The air in the Ironweave Textile Mill was thick with humidity, cotton dust, and the deafening, rhythmic thumps and clacks of the power looms.

It was a world away from the marble silence of the Aethelstan Club or the muted tension of the police station.

Foster stood on the metal gantry overlooking the factory floor, his presence requested after a reported theft. Not a major case, but one that required an official report.

Below, amidst the shuttles flying back and forth, the weavers worked.

They were mostly women, their hair tied back in scarves, their movements economical and synchronized with the machines.

But his eyes were drawn to a small group near the loading bay, a pocket of different energy.

There was Leo, a hulking, cheerful man in his thirties with a mechanic's hands permanently stained with grease.

He was the mill's fixer, the one who kept the temperamental steam-powered looms from shuddering themselves to pieces.

He was laughing, showing a small, whirring device he'd built from scrap to a captivated audience.

The audience consisted of two others:

Anya, a sharp-eyed weaver with a keen mind for patterns who often sketched designs on scraps of cloth during her breaks.

And old man Hemlock, the mill's timekeeper, a man who remembered when the looms were driven by waterwheels and who spoke in a rambling, poetic way about the "music of the machine."

"See?" Leo said, his voice booming over the industrial din.

"It's a counter. Tracks the shuttle passes. Lets you know if the tension's about to go before the thread snaps. Saves a whole batch!"

"Elegant," Anya said, studying the device with a practitioner's eye. "Simple. You should show it to the foreman."

"The foreman only sees the cost of the scrap, not the cost of the saved thread," Hemlock murmured, tapping his finger in time with the loom's beat. "He hears the clatter, but not the melody within. A pity."

This was the heart of the mill, Foster realized.

Not the management office, but here, in this small triad of craftsman, artist, and philosopher. They were the unacknowledged intelligence of the place.

Leo, with his practical genius.

Anya, with her eye for systemic flaws and patterns.

Hemlock, with his deep, historical understanding of the process.

The theft, it turned out, was minor—a few swaps of high-grade silver thread, likely stolen by a worker for a side project or to sell on the black market.

It was beneath the notice of the prestigious Metropolitan Police, but it was the kind of small, fraying thread that, if left unchecked, could unravel morale and productivity.

Foster took their statements:

Leo was straightforward and helpful.

Anya provided sharp, observational details about who had been near the storage closet.

Hemlock offered ramblings about "the honesty of steam" versus "the deceitfulness of men," which Foster patiently transcribed.

As he prepared to leave, Leo nodded at him. "You're not like the last one they sent.

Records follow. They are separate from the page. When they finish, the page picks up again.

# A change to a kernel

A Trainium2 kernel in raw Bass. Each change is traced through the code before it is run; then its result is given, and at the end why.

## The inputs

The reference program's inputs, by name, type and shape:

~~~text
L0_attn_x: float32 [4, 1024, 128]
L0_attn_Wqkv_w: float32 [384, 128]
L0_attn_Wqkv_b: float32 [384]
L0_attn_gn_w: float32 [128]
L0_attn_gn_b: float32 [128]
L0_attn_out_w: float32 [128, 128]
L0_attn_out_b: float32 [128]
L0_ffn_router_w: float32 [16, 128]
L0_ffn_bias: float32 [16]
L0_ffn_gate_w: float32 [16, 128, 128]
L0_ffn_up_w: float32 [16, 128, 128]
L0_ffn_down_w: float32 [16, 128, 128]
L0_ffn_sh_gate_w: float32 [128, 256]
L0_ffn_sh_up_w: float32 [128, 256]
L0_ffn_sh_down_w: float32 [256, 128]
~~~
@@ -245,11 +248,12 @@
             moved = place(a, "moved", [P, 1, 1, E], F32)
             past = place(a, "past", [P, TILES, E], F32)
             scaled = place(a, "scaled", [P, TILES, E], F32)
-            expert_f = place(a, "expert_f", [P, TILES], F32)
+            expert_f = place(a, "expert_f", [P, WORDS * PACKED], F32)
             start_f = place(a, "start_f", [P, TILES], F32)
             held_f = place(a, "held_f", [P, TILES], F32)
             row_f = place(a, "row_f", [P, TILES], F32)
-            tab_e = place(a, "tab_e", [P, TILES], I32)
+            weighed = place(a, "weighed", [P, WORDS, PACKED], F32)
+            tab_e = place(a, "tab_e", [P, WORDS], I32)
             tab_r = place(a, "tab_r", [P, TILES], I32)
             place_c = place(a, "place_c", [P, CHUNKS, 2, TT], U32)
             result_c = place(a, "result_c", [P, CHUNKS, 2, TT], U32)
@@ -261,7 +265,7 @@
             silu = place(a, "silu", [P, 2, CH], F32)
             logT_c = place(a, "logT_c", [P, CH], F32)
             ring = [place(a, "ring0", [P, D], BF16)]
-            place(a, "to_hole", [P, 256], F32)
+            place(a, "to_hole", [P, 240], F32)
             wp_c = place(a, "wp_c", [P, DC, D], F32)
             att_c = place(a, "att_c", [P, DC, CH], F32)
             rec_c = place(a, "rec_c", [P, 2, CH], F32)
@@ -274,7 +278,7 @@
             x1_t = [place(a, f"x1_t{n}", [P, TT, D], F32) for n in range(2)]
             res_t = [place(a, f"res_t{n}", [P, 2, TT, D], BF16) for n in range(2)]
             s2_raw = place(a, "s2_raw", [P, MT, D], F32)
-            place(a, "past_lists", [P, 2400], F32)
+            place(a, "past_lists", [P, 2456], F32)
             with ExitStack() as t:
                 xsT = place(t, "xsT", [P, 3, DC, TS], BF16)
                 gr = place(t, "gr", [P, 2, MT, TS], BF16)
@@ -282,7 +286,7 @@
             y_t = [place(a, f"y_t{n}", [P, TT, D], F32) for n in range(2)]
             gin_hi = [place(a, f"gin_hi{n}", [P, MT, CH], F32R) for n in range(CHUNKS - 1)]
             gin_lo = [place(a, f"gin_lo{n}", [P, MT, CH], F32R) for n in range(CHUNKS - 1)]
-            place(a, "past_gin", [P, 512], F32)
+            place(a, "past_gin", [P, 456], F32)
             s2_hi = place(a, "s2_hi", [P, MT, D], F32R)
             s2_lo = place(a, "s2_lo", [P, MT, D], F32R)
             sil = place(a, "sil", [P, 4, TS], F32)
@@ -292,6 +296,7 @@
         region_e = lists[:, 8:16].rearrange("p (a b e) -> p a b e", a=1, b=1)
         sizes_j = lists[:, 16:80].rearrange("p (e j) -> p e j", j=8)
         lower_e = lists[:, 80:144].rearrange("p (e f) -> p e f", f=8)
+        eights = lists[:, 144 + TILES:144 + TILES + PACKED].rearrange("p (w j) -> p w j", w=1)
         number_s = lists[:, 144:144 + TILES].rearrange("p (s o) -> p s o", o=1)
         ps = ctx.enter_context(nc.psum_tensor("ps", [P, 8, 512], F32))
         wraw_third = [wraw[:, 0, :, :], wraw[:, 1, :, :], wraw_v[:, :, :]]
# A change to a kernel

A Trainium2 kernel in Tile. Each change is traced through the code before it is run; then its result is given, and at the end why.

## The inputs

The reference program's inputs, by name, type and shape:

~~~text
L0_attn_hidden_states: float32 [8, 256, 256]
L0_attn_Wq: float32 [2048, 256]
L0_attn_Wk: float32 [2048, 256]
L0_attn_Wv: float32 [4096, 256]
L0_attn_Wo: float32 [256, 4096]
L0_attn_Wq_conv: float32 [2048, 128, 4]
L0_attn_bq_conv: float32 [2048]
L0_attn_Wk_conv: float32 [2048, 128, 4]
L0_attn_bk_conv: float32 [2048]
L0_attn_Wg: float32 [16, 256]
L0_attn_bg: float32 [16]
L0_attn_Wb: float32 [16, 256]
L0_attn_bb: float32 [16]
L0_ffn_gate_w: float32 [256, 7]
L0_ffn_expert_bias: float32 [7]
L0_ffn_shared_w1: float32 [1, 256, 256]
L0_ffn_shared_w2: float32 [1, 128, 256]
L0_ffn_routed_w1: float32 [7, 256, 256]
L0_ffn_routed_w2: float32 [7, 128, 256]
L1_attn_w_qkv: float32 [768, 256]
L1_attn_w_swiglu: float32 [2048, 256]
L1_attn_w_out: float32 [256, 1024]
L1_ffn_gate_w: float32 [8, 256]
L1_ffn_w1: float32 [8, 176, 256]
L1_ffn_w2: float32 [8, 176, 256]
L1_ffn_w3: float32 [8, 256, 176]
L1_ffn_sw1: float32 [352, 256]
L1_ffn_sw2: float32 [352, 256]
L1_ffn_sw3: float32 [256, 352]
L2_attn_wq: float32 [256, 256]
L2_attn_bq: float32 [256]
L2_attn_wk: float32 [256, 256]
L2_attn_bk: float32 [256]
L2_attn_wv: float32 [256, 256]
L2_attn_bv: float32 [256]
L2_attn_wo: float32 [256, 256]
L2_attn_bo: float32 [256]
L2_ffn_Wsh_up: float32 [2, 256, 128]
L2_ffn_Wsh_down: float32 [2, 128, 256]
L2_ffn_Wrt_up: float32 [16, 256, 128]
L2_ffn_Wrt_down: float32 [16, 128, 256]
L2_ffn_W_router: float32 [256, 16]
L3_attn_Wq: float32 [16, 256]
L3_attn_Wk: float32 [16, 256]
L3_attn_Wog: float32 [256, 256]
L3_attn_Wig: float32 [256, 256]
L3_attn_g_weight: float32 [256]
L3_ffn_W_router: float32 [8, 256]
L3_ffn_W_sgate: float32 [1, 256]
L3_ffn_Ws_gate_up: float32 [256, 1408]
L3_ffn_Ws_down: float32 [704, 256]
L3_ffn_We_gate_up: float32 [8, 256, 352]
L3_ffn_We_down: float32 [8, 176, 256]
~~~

He just wrote in his little book and looked at his watch. You actually look."

Anya gave a small, approving nod. Hemlock simply said, "The watchful eye sees the unraveling before the cloth is torn."

Foster left the mill, the smell of oil and cotton clinging to his clothes. He filed the report, classifying it as a low-priority internal matter.

He wrote down the names: Leo, Anya, Hemlock. Trivial. Just three more faces in the vast, teeming city.

He had no way of knowing that in two weeks' time, the Ironweave Textile Mill would be the scene of a far grimmer report. That Leo's inventive mind would be forever stilled, Anya's keen eyes would be wide with shock, and Hemlock's poetic ramblings would be silenced by a violence that made no distinction between the watchful and the blind.

And the case file, marked "Homicide," would land with a heavy thud on Captain Hanson's desk, and then inevitably, on his own.